In December 2017, nonprofits submitted a request for a review of the EPA’s 2017 Final Rule both in the U.S. Court of Appeals and by the EPA. In 2018, the EPA denied the petition. The petitioners then challenged the EPA’s denial, which was combined with their request for review before the U.S. Court of Appeals.
The court’s reasoning
There was no dispute that the EPA had to conduct reviews of the standards when petitioned or no less often than every 8 years. The main issue the court considered was whether the EPA was then required to add emissions limits for any air toxins that a source emits that the existing standard fails to address.

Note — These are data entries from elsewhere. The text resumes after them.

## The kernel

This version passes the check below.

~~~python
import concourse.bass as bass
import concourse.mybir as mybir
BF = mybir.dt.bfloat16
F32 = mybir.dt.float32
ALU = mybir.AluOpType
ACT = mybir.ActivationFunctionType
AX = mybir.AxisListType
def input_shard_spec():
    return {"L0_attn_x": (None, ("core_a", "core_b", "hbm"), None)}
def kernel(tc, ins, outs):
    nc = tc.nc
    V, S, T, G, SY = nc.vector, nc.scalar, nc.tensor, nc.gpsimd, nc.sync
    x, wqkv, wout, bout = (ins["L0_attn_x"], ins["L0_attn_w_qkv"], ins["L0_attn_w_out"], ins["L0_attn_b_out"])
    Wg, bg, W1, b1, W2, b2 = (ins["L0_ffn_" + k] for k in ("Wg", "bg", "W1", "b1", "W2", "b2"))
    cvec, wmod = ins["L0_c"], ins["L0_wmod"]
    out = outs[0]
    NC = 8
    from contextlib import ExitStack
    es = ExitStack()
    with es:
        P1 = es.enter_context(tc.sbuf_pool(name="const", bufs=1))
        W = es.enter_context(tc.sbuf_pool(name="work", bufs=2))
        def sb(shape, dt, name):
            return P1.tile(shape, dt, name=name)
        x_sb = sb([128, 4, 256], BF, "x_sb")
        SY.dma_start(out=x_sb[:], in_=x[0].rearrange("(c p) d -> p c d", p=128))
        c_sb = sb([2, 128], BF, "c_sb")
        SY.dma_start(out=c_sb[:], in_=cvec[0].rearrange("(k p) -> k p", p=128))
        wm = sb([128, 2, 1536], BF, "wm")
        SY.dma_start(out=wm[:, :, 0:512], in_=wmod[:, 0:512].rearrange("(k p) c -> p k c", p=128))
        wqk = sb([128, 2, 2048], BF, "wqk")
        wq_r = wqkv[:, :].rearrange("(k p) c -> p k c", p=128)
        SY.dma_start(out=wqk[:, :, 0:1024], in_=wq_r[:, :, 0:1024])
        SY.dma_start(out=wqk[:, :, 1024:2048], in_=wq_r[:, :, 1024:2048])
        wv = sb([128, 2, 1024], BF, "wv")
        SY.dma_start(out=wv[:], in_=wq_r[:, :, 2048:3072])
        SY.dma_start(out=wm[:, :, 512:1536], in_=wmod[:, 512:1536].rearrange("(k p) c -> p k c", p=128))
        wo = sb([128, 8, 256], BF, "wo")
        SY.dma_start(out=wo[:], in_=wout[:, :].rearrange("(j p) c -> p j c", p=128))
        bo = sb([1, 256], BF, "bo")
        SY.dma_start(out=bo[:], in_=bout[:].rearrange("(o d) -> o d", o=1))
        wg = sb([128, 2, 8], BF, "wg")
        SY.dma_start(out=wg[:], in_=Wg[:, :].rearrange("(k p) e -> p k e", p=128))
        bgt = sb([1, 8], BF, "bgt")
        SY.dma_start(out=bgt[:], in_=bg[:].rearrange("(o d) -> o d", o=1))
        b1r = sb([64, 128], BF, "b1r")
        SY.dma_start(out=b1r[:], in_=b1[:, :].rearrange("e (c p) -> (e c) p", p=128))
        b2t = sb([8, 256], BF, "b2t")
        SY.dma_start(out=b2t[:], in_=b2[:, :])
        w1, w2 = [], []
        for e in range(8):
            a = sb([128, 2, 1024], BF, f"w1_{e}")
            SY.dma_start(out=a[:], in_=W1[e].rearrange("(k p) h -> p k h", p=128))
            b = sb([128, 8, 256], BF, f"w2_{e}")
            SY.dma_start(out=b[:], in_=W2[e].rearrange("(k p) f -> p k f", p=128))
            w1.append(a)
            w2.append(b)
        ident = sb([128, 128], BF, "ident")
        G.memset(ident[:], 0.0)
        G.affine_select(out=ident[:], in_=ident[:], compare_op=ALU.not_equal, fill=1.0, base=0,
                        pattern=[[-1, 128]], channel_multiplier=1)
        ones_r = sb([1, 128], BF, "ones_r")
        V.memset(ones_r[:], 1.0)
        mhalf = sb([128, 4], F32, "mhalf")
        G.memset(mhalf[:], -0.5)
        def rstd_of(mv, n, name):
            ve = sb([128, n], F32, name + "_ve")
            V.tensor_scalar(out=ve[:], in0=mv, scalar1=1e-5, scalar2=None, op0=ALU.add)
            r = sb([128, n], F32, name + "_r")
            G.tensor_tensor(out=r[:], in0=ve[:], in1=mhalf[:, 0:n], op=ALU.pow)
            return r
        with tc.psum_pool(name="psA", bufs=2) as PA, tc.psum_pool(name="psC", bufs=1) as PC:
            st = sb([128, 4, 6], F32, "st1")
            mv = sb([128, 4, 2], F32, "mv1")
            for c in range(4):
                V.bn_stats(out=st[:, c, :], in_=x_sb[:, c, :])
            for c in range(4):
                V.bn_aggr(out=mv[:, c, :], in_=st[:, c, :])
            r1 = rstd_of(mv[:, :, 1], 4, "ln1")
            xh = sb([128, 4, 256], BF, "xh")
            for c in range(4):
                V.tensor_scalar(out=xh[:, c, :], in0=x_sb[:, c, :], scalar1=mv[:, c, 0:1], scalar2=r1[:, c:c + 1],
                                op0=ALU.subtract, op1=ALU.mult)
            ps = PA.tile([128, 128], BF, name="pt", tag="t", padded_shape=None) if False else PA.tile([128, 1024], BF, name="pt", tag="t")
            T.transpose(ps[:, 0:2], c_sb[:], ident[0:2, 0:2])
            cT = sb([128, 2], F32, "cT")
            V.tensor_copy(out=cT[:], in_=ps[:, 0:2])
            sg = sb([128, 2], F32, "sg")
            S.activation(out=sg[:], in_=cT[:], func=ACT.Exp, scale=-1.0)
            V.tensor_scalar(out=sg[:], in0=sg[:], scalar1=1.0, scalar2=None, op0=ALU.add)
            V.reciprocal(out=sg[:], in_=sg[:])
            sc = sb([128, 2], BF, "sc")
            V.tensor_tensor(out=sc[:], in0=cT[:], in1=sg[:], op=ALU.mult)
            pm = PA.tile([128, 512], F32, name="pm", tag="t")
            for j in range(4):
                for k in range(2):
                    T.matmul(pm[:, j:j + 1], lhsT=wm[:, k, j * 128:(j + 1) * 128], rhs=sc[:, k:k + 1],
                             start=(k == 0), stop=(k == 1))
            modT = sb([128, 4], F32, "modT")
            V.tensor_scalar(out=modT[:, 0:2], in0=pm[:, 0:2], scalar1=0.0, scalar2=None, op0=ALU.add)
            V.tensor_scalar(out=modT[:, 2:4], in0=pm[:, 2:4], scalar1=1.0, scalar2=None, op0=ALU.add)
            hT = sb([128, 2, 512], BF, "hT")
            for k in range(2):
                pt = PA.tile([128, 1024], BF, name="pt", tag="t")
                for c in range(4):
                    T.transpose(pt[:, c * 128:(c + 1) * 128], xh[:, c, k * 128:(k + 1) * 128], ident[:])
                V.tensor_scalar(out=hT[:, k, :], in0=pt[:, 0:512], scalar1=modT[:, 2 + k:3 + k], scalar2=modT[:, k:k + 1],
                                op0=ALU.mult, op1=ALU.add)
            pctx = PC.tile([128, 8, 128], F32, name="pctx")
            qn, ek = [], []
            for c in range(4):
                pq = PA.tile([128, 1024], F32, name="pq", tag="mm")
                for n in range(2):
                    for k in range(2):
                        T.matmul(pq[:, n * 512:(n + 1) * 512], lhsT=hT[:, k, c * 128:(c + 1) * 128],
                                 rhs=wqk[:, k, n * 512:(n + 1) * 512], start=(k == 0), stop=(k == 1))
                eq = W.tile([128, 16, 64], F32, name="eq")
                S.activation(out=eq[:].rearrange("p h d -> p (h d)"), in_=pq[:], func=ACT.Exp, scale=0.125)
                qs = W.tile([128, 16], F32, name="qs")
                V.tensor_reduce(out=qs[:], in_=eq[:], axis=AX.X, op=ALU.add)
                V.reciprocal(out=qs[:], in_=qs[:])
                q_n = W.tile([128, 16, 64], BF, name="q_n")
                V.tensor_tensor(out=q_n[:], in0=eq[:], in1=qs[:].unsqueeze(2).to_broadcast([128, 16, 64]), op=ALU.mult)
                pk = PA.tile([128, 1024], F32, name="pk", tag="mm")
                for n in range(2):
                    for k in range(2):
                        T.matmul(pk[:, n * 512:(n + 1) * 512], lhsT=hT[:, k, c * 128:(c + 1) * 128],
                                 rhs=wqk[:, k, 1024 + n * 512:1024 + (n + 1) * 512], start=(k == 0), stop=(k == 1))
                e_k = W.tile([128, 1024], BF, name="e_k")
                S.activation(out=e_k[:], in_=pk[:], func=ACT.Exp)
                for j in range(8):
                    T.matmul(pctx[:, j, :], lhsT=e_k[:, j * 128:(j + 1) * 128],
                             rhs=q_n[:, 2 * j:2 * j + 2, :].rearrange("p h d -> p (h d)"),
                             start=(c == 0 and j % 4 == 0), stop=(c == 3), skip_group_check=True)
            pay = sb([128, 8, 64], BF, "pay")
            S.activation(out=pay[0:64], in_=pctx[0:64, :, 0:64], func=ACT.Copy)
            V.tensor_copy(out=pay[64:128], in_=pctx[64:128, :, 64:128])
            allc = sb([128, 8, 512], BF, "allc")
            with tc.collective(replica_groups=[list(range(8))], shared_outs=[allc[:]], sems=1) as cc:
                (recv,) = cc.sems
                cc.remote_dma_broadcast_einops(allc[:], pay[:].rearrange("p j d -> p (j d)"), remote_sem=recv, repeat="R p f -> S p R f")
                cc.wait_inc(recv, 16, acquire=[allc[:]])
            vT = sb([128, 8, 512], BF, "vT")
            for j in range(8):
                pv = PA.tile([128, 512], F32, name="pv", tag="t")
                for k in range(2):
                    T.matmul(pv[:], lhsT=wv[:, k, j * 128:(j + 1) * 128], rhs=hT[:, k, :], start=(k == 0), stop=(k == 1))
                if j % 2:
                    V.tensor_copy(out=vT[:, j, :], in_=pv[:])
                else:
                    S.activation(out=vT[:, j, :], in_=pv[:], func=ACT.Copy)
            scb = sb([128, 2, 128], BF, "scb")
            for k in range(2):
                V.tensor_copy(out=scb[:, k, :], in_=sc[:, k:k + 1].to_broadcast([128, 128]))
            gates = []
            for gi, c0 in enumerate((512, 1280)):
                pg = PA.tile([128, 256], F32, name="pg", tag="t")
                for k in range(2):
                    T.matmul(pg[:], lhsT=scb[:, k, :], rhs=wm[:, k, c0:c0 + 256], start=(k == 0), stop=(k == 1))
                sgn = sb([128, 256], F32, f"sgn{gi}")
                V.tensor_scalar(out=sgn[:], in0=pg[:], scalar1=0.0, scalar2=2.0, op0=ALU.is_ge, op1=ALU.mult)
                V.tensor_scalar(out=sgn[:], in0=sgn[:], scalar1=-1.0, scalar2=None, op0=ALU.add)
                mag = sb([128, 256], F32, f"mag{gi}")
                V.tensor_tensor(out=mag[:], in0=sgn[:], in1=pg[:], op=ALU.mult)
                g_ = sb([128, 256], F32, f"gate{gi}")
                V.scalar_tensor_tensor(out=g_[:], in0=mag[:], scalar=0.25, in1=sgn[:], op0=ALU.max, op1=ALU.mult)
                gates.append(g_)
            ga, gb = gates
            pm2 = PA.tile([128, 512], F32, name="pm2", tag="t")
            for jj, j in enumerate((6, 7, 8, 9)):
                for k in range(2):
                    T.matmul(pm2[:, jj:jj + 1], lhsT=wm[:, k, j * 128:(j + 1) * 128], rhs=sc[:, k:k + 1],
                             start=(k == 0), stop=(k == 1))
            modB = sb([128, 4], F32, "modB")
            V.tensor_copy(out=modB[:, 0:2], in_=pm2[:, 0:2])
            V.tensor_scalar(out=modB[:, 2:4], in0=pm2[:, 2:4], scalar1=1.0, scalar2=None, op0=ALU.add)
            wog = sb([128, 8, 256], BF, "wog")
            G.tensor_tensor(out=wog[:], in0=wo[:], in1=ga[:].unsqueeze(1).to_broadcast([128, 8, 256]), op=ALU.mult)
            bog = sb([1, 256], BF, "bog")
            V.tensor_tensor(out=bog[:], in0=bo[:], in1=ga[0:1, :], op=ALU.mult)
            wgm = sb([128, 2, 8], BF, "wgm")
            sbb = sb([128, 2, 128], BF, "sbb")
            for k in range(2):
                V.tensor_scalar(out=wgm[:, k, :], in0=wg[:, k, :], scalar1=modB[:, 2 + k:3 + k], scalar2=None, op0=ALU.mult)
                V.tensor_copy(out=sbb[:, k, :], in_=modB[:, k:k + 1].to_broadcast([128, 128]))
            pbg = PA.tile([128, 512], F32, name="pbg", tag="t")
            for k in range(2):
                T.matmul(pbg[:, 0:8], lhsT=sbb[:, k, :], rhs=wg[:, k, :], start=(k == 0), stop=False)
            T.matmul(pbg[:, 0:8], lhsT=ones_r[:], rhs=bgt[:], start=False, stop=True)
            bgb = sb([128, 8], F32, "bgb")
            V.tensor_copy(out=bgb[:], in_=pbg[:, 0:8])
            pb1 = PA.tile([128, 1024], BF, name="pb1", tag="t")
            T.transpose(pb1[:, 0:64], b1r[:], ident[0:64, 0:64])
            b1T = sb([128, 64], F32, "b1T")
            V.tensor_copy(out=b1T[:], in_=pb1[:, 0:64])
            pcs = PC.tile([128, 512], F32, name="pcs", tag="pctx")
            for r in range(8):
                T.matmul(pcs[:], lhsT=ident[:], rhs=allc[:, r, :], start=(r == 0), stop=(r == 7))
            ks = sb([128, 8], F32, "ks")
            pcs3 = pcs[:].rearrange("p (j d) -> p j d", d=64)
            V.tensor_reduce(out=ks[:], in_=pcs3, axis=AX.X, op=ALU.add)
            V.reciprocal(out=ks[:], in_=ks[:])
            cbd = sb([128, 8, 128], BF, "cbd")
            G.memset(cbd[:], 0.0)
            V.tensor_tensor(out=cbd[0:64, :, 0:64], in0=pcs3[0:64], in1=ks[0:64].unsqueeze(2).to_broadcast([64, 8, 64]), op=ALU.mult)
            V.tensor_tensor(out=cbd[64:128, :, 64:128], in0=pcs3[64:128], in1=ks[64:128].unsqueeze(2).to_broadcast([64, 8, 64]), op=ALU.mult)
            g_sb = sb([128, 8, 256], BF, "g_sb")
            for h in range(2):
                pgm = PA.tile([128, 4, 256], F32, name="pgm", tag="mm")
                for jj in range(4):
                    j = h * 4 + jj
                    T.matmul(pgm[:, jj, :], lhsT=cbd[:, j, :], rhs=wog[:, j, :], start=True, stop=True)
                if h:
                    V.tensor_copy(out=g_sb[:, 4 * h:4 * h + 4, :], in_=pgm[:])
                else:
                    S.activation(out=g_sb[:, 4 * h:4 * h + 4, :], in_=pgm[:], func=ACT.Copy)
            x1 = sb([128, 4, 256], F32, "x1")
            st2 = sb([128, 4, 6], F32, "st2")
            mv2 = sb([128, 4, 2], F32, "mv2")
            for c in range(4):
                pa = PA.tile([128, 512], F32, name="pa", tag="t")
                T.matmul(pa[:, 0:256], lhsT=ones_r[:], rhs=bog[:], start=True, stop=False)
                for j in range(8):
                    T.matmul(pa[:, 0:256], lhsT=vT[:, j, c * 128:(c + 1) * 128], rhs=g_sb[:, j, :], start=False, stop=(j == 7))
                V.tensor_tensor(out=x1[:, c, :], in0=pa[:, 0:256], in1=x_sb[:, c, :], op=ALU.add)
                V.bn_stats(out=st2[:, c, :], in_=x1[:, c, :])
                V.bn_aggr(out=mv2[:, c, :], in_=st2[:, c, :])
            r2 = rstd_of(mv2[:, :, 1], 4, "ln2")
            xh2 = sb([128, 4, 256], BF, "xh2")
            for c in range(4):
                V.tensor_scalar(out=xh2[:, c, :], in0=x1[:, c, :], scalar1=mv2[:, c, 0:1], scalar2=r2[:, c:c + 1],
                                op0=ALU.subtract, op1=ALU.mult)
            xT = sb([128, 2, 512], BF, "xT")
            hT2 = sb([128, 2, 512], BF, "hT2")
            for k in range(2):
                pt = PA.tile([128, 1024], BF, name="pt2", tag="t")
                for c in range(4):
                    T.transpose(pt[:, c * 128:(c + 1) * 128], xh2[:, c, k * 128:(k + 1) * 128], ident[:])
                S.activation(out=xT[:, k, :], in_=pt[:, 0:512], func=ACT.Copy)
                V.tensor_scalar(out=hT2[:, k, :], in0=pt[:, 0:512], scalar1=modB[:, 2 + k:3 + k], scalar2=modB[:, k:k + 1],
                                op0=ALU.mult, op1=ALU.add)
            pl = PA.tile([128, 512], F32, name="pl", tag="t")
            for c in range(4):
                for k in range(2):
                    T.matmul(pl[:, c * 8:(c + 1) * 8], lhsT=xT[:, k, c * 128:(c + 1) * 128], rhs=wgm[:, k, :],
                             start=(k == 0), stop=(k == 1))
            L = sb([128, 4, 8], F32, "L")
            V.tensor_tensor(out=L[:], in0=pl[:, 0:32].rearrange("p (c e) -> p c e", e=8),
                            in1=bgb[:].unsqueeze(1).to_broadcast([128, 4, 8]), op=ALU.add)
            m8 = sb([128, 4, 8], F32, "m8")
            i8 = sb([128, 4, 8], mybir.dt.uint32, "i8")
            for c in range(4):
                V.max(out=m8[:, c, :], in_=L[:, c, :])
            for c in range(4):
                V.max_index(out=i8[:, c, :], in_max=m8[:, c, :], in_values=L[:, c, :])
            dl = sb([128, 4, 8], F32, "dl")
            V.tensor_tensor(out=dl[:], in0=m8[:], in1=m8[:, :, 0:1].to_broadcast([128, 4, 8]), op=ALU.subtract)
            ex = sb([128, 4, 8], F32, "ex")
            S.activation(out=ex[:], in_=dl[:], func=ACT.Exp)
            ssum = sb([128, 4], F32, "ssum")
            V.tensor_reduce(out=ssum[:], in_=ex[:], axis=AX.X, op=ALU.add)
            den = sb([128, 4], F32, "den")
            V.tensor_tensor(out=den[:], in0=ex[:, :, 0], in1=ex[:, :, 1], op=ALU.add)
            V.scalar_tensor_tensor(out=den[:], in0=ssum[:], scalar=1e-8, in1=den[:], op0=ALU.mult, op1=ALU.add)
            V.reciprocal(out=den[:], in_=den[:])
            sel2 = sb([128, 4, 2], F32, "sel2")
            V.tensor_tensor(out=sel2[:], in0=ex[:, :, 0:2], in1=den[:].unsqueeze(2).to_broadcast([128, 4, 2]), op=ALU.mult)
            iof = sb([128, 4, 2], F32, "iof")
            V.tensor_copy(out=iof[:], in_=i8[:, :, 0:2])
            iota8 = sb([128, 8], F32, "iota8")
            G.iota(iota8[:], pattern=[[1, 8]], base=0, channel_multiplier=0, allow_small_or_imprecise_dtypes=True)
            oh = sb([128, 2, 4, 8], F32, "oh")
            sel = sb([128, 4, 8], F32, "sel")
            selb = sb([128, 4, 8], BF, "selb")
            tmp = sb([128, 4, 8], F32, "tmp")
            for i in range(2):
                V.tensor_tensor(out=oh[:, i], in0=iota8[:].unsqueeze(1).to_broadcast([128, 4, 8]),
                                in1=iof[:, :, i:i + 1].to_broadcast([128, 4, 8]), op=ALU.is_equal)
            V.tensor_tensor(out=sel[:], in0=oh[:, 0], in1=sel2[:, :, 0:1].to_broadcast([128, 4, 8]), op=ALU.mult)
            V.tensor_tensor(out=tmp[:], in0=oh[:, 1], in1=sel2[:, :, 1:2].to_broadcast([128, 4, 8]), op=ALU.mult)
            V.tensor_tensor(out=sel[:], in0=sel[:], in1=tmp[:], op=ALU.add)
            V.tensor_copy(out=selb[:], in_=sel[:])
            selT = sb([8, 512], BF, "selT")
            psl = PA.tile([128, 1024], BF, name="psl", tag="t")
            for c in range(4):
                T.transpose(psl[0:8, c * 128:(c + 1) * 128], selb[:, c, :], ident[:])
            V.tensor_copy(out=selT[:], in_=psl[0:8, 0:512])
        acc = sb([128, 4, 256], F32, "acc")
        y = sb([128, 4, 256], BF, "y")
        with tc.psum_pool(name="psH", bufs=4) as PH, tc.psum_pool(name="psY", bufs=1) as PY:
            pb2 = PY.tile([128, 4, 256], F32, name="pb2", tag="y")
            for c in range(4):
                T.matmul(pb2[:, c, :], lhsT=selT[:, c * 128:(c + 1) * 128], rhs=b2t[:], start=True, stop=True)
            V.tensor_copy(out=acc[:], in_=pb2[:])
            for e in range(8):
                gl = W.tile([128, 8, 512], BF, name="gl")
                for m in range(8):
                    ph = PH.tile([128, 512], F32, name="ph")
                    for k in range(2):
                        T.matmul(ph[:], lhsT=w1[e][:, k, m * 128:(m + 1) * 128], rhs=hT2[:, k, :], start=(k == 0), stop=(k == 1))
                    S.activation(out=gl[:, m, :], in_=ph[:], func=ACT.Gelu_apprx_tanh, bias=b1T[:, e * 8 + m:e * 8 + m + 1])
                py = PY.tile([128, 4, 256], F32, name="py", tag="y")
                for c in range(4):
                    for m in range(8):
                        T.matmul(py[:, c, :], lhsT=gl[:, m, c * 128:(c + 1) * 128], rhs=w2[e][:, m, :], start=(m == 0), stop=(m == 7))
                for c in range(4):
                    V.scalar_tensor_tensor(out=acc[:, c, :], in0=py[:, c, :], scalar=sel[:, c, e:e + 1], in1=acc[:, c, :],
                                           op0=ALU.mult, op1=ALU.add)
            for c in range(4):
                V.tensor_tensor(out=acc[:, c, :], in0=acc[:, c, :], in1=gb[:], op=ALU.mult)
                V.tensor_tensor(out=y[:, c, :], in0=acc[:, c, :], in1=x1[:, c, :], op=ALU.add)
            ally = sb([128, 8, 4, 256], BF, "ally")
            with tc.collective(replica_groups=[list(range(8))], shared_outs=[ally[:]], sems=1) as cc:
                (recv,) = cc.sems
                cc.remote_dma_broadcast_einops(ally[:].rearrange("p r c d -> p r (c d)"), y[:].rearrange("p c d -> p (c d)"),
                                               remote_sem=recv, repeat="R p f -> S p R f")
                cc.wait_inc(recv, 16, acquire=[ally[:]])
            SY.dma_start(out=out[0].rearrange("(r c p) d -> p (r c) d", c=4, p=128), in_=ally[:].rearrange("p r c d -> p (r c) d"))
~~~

First, the court discussed the undisputed facts. Section 112(d)(6) is the controlling statutory requirement that directs the EPA to review and update source emissions standards. Also, the CAA mandates that the EPA have emissions standards in place that control all listed pollutants from a source category. The Agency is also required to revise current standards if they are found to be underinclusive.
The EPA argued that there was no requirement under the CAA or Section 112 to set new limits and emissions standards. The Agency claimed that Section 112(d)(6) only applied to existing sources and standards, not to new or previously omitted ones. It also argued that the statutory language to create new limits only applied to practical or technological advances. To support this, the Agency submitted the language in the Act that stated changes should be made “as necessary (taking into account developments in practices, process, and control technologies).”
The court was not convinced by the EPA’s assessment. Mainly, the court stated that the whole purpose of Section 112 is to add to and subtract from the statutory list of HAPs and to create new or updated emissions standards. It held that under a Section 112 review, the EPA is required to establish any missing limits. The majority opinion found that the statutory language was clear. The EPA must periodically review existing standards, and Section 112 expressly mandates that the Agency also add missing limits.